Put the left-hand-side of the exponential equation, 155, into Y₁.

Put the right-hand-side of the equation, 180(0.987)^x intoY₂. 

Be sure to set an appropriate viewing window in order for both functions to be visible. 

The window used here is X [-5,45]₅ and Y [100,200]₂₀.

The point of intersection of the two graphs is when the cooling coffee reaches the desired temperature of 155°. 

To have the calculator find the point of intersection, press ‘2nd CALC’ (above the TRACE button) and select #5: intersect then press ‘ENTER’.

Once the cursor is close to the point of intersection, press ‘ENTER’ 3 times and the point of intersection will be displayed at the bottom of the viewing screen.  The coffee temperature reaches 155° around 11 minutes.    

The graphing features on the calculator are also helpful when solving exponential equation when the independent value is known.  For example, in the coffee-cooling problem above, the coffee temperature 20 minutes after the coffee is poured from the brewing pot is easily found. The TRACE feature on the calculator is used to determine the temperature, in degrees Fahrenheit.

Put the exponential function intoY₁, 

y = 180 (.987)^x

set an appropriate viewing window, and press GRAPH. 

Next, press the TRACE key and move along the graph by pressing the right or left arrow keys.

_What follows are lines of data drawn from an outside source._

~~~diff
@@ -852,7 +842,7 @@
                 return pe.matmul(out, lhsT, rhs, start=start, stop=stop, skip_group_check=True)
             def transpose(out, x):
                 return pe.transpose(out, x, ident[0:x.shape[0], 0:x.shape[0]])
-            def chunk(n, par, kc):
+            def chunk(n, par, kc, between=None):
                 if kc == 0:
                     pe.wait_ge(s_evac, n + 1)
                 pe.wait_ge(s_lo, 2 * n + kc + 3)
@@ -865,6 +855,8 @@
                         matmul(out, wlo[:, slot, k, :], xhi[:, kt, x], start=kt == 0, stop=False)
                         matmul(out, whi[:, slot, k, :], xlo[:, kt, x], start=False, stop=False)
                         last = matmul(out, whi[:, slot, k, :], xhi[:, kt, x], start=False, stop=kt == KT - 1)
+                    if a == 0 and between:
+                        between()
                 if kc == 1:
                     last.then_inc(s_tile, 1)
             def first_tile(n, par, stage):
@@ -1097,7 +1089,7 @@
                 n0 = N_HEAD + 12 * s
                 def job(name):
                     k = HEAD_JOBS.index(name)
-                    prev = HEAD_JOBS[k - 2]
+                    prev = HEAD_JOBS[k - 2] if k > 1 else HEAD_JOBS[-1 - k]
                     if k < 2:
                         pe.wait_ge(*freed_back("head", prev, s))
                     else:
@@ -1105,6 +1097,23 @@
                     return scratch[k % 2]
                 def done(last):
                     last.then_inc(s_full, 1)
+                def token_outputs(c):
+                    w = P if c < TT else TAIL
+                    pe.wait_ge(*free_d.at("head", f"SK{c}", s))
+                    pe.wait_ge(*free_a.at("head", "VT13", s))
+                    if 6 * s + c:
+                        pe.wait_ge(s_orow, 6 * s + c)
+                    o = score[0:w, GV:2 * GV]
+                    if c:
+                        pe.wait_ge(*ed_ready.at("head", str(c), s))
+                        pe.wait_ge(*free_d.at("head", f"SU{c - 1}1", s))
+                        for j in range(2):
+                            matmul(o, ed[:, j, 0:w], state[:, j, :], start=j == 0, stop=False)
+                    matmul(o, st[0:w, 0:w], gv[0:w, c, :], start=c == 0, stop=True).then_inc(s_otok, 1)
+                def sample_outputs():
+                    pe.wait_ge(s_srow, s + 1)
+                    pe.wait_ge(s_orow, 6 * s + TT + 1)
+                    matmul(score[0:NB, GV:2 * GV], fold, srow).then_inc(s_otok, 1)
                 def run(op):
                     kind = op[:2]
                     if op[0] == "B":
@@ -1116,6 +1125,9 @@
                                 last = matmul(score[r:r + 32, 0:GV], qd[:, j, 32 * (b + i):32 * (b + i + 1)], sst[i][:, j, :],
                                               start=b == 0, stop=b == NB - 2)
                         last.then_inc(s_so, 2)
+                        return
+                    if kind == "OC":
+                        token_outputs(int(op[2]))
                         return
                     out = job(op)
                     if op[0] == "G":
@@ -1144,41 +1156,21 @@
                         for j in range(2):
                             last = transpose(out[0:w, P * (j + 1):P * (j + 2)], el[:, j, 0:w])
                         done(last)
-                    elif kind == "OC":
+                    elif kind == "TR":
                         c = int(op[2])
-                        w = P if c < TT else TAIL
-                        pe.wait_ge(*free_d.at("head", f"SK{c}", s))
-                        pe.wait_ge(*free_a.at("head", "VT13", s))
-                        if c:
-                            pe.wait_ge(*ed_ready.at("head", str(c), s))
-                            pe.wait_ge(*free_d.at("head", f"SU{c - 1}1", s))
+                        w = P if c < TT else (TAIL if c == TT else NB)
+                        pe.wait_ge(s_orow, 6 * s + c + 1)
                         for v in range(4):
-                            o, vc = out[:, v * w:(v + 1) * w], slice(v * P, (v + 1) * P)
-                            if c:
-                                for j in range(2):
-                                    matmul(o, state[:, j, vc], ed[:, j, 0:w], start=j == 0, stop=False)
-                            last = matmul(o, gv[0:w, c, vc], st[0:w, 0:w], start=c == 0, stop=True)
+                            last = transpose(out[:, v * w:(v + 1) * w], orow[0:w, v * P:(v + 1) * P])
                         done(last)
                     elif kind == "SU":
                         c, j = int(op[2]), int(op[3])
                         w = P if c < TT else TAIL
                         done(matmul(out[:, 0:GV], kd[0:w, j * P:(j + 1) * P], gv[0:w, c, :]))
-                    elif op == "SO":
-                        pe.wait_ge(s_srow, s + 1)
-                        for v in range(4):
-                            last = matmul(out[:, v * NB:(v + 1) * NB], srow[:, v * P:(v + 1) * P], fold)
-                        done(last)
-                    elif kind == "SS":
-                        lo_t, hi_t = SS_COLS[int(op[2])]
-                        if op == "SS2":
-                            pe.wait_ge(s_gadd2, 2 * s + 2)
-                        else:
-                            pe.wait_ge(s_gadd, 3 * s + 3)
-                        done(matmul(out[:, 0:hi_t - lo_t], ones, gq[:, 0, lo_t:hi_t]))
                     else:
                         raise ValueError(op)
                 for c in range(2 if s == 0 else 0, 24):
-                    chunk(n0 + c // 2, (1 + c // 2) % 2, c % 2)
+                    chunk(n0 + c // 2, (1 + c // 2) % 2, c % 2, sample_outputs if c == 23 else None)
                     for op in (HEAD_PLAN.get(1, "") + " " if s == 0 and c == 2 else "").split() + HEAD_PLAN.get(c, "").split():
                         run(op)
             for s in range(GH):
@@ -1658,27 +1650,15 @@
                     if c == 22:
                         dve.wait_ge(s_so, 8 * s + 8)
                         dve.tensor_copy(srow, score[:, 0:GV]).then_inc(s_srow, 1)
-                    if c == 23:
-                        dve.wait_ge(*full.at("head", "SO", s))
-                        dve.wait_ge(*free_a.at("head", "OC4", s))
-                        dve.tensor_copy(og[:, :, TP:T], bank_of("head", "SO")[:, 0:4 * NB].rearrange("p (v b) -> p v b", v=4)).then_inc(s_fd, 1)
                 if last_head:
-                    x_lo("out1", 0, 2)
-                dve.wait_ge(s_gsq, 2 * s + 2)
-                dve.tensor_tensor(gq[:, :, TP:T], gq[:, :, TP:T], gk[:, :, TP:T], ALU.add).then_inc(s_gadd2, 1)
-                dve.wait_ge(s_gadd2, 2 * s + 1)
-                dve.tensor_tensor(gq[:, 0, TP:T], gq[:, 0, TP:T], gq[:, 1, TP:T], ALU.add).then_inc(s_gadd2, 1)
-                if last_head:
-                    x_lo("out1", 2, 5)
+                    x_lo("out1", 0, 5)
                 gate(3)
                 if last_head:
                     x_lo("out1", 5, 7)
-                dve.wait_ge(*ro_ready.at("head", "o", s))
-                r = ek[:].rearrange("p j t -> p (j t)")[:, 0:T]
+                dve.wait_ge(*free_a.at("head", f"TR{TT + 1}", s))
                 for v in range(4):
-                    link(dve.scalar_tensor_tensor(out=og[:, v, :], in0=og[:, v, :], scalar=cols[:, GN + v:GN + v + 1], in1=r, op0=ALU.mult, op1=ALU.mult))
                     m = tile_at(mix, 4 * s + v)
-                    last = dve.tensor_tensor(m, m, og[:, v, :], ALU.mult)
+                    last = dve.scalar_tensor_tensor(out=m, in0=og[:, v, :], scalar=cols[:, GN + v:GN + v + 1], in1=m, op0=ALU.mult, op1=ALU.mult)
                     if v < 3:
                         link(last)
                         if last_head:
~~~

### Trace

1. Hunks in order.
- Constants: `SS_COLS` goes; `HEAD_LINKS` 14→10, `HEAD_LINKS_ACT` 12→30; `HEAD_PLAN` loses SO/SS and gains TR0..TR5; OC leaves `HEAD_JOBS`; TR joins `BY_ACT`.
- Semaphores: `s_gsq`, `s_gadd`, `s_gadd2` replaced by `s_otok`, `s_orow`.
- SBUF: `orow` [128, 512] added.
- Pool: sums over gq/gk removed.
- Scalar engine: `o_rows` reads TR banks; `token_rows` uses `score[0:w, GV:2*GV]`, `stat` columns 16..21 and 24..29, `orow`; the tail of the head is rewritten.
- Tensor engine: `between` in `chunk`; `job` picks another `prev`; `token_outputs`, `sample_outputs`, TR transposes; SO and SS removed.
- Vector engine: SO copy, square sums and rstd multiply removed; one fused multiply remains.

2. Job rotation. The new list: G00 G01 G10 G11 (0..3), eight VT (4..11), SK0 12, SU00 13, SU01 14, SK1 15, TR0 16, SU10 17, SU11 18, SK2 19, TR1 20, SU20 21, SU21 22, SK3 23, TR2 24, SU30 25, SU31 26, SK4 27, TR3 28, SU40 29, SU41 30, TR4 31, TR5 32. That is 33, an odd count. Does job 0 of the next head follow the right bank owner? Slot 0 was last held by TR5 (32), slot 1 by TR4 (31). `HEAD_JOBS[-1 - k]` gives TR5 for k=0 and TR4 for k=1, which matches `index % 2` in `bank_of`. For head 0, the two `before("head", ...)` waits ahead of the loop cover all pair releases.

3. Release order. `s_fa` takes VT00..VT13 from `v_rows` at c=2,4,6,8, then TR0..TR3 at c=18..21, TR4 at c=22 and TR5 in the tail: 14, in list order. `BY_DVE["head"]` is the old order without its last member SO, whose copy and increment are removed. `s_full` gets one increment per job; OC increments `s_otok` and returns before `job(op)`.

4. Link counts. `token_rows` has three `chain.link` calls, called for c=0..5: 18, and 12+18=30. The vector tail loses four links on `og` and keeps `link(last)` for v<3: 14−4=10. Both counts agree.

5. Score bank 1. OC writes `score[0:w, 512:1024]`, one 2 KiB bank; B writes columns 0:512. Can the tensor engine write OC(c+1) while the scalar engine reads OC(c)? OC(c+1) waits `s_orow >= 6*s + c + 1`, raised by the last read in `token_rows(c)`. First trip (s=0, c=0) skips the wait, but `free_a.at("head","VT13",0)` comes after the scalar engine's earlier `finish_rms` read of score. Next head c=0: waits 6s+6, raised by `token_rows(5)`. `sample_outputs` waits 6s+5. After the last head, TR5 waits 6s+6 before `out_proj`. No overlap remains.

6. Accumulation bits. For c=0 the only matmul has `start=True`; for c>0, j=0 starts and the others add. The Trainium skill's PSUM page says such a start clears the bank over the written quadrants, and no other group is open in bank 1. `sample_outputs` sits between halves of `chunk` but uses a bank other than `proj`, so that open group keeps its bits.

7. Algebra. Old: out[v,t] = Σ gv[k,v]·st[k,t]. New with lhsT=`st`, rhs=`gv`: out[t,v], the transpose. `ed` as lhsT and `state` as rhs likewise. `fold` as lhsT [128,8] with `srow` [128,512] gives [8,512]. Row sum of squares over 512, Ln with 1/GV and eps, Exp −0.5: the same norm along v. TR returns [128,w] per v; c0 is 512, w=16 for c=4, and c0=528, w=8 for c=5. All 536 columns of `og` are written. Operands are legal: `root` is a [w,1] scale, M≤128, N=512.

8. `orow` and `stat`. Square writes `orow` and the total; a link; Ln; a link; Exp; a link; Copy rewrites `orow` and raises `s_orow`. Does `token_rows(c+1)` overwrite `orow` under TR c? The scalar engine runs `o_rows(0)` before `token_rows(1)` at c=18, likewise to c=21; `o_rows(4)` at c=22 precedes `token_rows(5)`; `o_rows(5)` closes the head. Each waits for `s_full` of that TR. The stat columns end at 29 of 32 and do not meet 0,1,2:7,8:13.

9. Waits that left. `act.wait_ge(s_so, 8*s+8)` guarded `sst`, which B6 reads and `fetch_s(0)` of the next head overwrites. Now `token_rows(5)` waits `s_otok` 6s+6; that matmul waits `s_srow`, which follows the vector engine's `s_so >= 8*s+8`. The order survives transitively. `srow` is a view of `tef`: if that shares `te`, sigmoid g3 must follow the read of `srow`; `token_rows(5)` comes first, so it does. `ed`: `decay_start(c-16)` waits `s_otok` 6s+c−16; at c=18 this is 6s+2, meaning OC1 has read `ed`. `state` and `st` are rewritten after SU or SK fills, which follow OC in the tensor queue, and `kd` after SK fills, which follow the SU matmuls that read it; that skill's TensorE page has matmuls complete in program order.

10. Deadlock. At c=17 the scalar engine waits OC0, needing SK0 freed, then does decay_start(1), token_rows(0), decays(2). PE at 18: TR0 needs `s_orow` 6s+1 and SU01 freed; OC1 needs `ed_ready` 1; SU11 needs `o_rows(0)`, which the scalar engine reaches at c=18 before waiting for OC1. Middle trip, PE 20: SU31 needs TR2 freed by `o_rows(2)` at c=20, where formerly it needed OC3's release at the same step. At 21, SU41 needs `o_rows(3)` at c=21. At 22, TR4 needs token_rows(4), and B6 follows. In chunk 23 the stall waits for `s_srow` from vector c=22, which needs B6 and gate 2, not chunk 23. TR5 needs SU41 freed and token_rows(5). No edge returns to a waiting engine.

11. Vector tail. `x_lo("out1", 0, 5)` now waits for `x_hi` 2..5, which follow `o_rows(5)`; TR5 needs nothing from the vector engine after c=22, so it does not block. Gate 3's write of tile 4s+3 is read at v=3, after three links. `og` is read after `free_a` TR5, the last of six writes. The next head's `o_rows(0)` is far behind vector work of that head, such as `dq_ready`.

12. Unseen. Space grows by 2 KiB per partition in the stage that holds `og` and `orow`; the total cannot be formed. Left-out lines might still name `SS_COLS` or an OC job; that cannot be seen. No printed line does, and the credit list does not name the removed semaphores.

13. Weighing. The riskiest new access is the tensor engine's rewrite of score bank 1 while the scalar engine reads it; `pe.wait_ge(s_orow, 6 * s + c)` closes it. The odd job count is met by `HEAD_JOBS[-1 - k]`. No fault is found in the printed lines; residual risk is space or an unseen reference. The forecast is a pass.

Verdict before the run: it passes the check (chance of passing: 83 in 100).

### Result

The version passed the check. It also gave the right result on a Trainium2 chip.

While in the trace mode find the exact functional value when x = 20 by typing 20 into the calculator. 

Press ENTER and the corresponding y-value will be displayed.  In this case, after 20 minutes have passed, the coffee temperature will be 138.55^oF.

The graphing features on the calculator are VERY helpful!

Method 2:  Use tables to find how long waiters should wait, after pouring coffee from the brewing pot, before serving it to customers at a temperature of 155°.  The exponential equation to solve is 155 = 180 (0.987)^x, where x is the independent value, or the number of minutes.

Examine the table of values by pressing ‘2nd TABLE’ (above the GRAPH button.) 

All the values under Y₁ column remain at 155, why is that?

Check Your Answer

Remember, Y₁ = 155.

Notice the values under Y₂ are decreasing.  Scroll down the ‘X’ column, notice at 11 minutes, the temperature is 155.87° and at 12 minutes, the temperature is 153.84° but 155° doesn’t appear in the table.   

Get numerically closer to 155° by decreasing the increments on ‘X,’ the number of minutes.  Rather than looking at the temperatures in the table for each minute of cooling time, you can choose to look at the temperatures for each half-minute.  Go to ‘TBLSET’ (above the WINDOW button) and set the TblStart to 11 since 11 minutes gives a temperature close to the 155°. Set the ΔTbl to 0.5 in order to see the temperatures every ½ minute, or 30 seconds. 

Go back to the table by pressing ‘2nd TABLE.’ Find when the temperature in Y₂ reaches 155^o.  It didn’t seem to help us too much because exactly 155° is not in the table.

Go back into ‘TBLSET’ and keep TblStart at 11, but change the ΔTbl to 0.1.   By looking numerically at the table of values in Y₂, the coffee temperature is going to reach 155^o somewhere between 11.4 and 11.5 minutes.  Continue to play with the starting value in the table and the increments until exactly 155° is found. 

The table of values is also used to find the dependent value, the coffee’s temperature, if the independent value, the amount of time that has lapsed is known.  For example, what is the coffee’s temperature after one hour? 

Use the exponential equation y = 180 (0.987)⁶⁰, substituting 60 in for x since there are 60 minutes in one hour.  Go back to ‘TBLSET’ and change TblStart to 60 and look in the Y₂ column, the coffee will be at about 82°.

Looking at values numerically in a table is another very powerful way to solve any equation!

Method 3:  In addition to using graphs and tables to solve exponential equations, algebraic methods – both with and without the calculator - can also be used. 

Sticking with the coffee-cooling scenario, find the temperature of the coffee 5 minutes after the coffee has been poured from the brewing pot.  Evaluate the expression 180 (0.987)^x when x = 5 using the order of operations.

With the exponential function in Y₁ find the value of the function when x = 5.  Paste Y₂  onto the Home Screen by first typing VARS, then right arrow over to Y-VARS and select 1: Function, then press ENTER and select 1: Y₁.

Press ENTER again then Y₁ is successfully pasted on the Home Screen. 
 
Next, type “(5)” on the home screen. The calculator finds the functional value of Y₁ in degrees Fahrenheit when the independent value or the number of minutes is five.

Press ENTER, the value of the function when x = 5 or the coffee’s temperature after 5 minutes have lapsed is 168.6°F.